"Mr Smith, I'm afraid we don't have this in stock."
It's never pleasant having to tell a patient that you can't dispense his prescription, especially when the drug in question is a neuroleptic.
Mr Smith looked quizzically at me, and then gave me a fixed stare – the sort of look you don't want from someone on an antipsychotic.
"You haven't got any quetiapine?" he asked. "Yes," I replied. "I have got quetiapine, but just not the brand that your doctor has prescribed." And this is the point from which readers who work in community pharmacy will definitely recognise.
"You didn't have any last month," Mr Smith stated, quite correctly. I nodded, smiled, and said: "You're right, and we ordered extra so we could fulfill your next prescription. But this month your doctor has prescribed a branded-generic called 'Kwixotipine XL'.
"This is now the cheapest branded generic.

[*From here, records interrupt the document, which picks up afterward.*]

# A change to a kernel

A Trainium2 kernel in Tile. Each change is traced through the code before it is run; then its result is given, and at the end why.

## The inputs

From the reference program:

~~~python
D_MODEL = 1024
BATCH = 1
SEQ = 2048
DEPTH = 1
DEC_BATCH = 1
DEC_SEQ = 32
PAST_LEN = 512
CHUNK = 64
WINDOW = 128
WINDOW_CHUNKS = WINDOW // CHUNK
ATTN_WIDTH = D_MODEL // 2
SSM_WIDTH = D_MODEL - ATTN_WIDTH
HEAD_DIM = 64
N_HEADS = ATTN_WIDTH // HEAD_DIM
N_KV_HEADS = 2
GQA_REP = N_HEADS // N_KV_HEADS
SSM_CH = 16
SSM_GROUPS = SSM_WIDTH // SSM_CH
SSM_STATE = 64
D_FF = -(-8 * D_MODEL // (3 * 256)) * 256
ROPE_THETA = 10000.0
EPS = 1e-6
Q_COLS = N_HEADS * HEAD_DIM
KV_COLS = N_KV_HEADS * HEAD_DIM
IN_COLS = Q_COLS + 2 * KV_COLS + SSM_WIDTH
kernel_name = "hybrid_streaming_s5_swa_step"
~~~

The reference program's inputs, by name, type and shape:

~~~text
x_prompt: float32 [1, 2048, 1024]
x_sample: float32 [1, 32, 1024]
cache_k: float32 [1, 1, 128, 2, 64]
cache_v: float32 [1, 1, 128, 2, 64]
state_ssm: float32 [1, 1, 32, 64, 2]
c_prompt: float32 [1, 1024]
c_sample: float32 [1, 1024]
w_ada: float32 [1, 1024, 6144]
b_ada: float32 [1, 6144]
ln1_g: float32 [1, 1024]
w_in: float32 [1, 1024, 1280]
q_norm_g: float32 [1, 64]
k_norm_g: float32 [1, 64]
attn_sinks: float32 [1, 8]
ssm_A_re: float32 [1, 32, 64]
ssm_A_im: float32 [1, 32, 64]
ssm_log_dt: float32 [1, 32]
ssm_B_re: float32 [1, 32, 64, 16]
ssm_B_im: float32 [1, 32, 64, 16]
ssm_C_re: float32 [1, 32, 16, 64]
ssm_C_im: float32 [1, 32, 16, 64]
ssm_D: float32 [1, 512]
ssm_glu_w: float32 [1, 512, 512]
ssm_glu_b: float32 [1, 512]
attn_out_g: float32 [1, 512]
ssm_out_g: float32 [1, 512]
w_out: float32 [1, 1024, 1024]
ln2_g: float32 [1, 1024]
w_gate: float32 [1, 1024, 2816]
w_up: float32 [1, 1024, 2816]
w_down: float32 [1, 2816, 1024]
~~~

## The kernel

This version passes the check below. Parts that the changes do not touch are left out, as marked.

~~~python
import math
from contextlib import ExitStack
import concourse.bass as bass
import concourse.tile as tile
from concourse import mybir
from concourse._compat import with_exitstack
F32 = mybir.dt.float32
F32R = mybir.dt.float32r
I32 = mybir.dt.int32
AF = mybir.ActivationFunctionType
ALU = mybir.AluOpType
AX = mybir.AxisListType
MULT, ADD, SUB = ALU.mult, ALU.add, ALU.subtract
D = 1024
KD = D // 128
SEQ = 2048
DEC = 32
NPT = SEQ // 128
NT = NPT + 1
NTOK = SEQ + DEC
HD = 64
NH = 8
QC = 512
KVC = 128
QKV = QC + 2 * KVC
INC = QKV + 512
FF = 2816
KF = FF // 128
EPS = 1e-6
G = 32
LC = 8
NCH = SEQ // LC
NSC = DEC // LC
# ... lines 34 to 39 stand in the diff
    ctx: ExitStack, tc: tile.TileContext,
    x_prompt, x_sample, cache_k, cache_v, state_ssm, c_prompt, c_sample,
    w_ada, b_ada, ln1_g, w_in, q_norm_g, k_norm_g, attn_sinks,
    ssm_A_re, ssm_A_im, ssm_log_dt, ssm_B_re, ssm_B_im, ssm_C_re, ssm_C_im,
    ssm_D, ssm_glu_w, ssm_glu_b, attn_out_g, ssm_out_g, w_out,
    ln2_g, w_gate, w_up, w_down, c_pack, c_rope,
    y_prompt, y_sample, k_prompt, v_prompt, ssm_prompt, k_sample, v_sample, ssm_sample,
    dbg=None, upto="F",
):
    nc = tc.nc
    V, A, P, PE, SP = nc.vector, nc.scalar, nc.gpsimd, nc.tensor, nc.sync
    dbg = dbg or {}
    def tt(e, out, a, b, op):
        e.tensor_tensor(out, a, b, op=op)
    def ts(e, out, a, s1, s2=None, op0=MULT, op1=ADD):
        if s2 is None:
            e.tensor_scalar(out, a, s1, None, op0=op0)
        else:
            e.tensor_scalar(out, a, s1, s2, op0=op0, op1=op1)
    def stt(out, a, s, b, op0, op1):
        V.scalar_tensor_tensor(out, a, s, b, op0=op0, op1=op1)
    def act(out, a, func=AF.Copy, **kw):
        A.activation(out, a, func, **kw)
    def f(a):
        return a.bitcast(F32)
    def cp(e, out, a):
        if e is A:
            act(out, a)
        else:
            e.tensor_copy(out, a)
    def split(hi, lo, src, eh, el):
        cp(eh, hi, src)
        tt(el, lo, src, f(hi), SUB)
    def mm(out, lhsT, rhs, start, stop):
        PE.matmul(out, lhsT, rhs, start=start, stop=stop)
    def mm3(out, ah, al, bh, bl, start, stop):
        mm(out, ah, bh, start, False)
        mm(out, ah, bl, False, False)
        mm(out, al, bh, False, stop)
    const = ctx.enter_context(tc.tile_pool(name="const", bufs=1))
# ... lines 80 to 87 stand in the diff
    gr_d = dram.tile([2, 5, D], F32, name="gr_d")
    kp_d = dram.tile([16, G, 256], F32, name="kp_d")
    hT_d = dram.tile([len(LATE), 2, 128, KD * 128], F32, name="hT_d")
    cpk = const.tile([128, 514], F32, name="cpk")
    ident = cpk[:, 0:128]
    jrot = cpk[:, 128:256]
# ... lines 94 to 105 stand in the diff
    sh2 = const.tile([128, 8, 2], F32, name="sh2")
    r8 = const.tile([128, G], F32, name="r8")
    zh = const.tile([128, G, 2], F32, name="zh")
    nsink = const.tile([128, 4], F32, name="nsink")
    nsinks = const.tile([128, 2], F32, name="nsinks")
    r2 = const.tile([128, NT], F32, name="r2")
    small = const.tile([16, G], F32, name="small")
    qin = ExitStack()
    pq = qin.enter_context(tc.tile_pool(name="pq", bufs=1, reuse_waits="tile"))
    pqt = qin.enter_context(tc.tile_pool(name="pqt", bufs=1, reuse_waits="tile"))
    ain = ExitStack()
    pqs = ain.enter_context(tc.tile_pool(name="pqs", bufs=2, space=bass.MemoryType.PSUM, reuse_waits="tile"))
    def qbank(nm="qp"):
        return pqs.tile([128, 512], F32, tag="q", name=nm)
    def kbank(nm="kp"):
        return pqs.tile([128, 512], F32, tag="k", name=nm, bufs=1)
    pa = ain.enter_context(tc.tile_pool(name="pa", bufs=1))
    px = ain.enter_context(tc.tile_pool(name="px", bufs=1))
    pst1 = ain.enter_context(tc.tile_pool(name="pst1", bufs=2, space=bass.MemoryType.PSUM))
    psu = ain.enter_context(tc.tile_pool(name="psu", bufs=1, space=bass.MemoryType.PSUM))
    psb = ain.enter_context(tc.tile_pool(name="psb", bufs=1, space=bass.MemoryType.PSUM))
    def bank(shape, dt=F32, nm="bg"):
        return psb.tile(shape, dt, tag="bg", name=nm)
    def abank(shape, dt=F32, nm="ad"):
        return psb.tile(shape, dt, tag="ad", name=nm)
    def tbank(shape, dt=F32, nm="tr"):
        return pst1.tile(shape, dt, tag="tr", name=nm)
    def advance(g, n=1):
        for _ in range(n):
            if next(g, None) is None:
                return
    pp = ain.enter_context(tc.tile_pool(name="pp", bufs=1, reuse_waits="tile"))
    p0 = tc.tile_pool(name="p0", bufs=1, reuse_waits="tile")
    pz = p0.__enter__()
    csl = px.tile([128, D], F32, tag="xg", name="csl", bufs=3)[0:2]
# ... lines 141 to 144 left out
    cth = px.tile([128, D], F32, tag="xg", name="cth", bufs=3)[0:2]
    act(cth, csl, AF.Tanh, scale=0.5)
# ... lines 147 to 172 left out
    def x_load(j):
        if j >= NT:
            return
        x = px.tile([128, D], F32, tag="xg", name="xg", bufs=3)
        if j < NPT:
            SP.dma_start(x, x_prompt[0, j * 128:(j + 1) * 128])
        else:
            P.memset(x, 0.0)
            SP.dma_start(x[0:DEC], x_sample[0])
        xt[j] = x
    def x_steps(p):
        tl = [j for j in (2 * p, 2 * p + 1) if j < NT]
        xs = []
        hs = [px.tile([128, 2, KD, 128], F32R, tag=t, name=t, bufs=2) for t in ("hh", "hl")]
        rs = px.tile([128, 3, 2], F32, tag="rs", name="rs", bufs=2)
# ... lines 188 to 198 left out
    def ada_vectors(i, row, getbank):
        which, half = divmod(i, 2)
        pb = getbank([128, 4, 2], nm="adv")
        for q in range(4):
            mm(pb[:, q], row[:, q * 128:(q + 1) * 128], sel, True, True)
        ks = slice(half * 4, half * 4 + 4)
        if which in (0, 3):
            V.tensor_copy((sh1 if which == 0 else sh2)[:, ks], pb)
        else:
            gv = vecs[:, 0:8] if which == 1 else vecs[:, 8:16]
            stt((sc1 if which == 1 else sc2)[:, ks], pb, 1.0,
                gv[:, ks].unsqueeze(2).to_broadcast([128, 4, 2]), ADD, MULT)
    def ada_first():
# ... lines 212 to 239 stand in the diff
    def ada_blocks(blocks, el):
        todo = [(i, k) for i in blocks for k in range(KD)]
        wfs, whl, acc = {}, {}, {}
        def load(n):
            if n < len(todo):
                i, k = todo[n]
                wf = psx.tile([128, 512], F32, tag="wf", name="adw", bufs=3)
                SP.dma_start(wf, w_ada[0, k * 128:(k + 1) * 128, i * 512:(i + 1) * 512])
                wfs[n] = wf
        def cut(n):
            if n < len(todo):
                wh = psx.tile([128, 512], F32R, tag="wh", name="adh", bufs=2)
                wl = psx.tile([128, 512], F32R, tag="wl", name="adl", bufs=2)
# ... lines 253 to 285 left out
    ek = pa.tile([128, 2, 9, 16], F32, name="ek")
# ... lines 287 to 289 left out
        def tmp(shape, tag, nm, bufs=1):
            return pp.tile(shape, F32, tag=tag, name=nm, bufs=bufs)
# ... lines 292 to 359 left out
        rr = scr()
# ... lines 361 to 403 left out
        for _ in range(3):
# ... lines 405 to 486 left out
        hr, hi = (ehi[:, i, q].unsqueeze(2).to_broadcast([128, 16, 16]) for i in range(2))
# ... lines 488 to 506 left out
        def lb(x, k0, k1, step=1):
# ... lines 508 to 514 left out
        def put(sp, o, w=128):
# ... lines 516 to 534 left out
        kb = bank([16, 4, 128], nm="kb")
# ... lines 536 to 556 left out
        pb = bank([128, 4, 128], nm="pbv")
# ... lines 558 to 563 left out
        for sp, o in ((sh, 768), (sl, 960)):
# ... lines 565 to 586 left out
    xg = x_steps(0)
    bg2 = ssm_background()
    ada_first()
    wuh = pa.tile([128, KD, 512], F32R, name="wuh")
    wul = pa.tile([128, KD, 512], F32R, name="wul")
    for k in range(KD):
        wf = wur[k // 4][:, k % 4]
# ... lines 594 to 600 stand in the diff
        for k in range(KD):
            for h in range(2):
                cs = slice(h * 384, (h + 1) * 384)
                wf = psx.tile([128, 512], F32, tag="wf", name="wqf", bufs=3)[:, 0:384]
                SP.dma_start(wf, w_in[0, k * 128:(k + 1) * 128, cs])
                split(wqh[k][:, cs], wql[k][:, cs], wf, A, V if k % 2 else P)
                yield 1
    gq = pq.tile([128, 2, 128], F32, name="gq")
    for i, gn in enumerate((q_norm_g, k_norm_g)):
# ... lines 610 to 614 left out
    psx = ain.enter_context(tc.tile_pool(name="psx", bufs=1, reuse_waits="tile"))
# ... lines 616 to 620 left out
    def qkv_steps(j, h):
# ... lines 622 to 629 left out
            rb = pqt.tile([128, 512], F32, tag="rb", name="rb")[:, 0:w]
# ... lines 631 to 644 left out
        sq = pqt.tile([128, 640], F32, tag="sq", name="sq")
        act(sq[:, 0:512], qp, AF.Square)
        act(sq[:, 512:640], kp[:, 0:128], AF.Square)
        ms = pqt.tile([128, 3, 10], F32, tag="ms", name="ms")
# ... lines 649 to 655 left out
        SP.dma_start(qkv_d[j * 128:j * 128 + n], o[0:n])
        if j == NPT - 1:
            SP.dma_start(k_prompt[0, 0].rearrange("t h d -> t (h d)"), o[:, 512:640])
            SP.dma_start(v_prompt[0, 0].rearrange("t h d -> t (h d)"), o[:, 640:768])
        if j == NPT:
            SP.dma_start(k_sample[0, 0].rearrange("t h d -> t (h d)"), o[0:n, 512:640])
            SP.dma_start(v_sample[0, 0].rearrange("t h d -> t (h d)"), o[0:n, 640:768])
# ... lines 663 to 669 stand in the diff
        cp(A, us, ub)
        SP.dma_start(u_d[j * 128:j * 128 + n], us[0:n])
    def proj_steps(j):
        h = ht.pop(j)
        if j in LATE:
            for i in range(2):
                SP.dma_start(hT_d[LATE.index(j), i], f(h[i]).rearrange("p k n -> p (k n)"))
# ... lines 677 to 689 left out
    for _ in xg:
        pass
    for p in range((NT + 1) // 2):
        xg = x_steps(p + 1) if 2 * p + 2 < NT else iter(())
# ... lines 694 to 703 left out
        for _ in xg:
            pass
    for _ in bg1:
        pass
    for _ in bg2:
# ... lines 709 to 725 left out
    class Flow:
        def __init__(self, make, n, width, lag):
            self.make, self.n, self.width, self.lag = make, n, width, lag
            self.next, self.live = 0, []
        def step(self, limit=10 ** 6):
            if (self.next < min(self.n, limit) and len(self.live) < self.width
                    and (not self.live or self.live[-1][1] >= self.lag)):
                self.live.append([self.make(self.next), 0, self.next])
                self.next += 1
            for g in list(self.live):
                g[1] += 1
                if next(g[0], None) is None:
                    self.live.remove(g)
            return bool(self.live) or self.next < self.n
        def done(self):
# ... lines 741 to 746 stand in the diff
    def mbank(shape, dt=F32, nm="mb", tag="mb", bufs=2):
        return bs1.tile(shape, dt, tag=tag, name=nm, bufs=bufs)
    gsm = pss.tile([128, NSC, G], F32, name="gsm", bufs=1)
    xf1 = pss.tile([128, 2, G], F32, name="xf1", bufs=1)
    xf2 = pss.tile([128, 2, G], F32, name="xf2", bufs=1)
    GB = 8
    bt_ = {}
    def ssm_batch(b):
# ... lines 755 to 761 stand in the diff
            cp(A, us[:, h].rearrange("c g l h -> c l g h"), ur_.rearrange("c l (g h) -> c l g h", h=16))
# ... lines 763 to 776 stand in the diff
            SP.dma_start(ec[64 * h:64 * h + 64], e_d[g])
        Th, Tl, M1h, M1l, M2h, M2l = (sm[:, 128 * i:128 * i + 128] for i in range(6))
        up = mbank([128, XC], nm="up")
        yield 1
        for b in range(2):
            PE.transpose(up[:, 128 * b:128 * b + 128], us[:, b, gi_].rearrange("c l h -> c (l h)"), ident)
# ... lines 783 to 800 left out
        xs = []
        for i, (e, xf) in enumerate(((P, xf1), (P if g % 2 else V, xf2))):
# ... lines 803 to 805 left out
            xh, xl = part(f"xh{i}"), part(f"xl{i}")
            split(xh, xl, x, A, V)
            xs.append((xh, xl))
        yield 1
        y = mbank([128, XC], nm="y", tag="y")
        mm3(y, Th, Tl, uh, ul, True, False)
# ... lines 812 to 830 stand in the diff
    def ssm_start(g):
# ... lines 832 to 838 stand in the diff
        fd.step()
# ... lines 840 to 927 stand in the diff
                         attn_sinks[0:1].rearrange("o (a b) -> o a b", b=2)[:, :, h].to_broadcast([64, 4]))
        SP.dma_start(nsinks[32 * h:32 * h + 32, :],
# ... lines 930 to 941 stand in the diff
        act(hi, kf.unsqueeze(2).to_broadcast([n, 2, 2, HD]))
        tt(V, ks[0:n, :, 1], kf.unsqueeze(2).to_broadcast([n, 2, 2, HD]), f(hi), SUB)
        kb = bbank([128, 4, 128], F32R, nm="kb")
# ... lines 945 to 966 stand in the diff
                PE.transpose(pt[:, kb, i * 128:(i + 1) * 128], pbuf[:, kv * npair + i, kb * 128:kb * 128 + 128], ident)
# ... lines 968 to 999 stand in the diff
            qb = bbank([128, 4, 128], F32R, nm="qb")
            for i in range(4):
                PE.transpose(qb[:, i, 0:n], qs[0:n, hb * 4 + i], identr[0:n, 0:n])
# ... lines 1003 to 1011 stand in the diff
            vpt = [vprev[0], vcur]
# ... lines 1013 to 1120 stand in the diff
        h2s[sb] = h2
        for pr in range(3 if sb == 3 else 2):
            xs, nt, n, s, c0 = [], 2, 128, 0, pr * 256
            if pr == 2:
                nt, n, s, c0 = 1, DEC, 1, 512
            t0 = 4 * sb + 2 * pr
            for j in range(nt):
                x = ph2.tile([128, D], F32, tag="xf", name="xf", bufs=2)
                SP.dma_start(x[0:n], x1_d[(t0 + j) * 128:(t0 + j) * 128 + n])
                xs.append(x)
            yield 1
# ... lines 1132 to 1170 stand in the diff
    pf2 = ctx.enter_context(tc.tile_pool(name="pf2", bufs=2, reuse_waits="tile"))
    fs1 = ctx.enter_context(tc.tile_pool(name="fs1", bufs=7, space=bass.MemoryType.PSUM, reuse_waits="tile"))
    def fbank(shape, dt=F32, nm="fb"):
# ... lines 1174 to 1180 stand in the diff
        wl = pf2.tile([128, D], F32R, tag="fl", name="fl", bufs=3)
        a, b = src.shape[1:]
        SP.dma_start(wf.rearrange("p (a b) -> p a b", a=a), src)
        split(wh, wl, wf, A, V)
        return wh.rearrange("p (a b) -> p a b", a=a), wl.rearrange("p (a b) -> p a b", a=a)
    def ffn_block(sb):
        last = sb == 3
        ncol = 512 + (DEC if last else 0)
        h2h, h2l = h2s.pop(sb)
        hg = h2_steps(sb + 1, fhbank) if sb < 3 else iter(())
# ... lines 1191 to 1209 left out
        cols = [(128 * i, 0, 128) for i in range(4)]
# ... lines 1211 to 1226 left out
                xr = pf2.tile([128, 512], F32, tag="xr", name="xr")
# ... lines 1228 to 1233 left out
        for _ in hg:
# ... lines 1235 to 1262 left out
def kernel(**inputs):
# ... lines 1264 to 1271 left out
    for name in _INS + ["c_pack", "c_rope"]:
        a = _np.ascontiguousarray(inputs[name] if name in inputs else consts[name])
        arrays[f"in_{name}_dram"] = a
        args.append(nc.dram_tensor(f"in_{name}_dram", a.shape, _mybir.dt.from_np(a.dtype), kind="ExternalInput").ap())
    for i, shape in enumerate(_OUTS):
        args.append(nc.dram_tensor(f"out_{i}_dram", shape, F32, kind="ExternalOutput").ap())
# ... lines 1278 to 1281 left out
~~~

So when he ordered your repeat script, his prescribing software will have popped up with a message from the clinical commissioning group's (CCG) medicines management person, saying 'Prescribe this as Kwixotipine XL and you can save a shed-load of money!' So that's what he's done."
“So you're giving me something different?” asked Mr Smith. I sighed.
“It’s like this," I started. "We make a small loss dispensing branded drugs, but a profit on generic drugs. So overall, patients get their drugs, we make an agreed profit, and I get to keep Mrs Xrayser in new clothes and prosecco – so everyone's happy.
“But then some twisted bastard came up with the idea of branded generics – a fine bit of double-speak, straight out of 1984 if you ask me.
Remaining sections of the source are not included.